* **Exercise directions**
Which lines of the entries contain the word "code"? Please list them.

···

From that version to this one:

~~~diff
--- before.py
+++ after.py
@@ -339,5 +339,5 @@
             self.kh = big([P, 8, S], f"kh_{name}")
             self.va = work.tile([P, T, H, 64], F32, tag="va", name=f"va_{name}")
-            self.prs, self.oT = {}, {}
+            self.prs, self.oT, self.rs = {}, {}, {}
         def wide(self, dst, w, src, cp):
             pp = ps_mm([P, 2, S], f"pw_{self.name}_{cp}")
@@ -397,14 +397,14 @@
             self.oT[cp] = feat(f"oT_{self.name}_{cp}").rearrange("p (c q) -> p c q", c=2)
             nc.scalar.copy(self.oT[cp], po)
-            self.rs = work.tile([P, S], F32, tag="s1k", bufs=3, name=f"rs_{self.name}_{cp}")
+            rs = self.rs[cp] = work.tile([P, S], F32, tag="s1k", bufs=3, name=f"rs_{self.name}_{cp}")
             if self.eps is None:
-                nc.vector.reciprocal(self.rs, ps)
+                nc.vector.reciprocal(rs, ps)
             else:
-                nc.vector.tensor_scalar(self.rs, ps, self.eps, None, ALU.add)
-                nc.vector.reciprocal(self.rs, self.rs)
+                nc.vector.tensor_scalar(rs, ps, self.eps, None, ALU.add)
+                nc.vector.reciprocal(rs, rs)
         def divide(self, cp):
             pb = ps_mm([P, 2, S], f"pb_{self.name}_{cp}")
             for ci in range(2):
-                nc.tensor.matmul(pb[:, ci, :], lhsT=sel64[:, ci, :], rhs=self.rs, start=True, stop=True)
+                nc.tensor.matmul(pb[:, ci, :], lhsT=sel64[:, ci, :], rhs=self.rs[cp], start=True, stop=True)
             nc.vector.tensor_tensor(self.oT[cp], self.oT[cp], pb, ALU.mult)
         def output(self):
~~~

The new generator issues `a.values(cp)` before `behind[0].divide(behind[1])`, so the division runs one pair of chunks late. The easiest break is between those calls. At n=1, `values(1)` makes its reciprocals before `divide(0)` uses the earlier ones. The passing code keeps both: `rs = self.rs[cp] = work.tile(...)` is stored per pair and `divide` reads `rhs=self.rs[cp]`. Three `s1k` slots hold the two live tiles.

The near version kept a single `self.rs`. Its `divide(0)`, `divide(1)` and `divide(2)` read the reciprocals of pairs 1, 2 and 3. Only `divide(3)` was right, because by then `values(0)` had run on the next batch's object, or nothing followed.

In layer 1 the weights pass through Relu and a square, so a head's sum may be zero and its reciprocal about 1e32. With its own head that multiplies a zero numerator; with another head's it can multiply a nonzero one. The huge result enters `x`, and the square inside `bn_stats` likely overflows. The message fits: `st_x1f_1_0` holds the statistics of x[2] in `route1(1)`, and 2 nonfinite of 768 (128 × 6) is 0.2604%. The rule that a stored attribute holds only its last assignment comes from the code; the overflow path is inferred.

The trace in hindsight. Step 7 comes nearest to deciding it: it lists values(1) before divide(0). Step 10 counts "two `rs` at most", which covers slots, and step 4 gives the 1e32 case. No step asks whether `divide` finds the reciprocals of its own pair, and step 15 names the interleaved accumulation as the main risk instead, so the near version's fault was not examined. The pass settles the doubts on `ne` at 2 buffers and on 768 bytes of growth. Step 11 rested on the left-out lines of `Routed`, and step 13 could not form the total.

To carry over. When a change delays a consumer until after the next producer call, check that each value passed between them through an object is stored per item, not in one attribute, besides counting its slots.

···

* **Output below**
The new generator issues `a.values(cp)` before `behind[0].divide(behind[1])`, so the division runs one pair of chunks late. The easiest break is between those calls. At n=1, `values(1)` makes its reciprocals before `divide(0)` uses the earlier ones. The passing code keeps both: `rs = self.rs[cp] = work.tile(...)` is stored per pair and `divide` reads `rhs=self.rs[cp]`. Three `s1k` slots hold the two live tiles.
In layer 1 the weights pass through Relu and a square, so a head's sum may be zero and its reciprocal about 1e32. With its own head that multiplies a zero numerator; with another head's it can multiply a nonzero one. The huge result enters `x`, and the square inside `bn_stats` likely overflows. The message fits: `st_x1f_1_0` holds the statistics of x[2] in `route1(1)`, and 2 nonfinite of 768 (128 × 6) is 0.2604%. The rule that a stored attribute holds only its last assignment comes from the code; the overflow path is inferred.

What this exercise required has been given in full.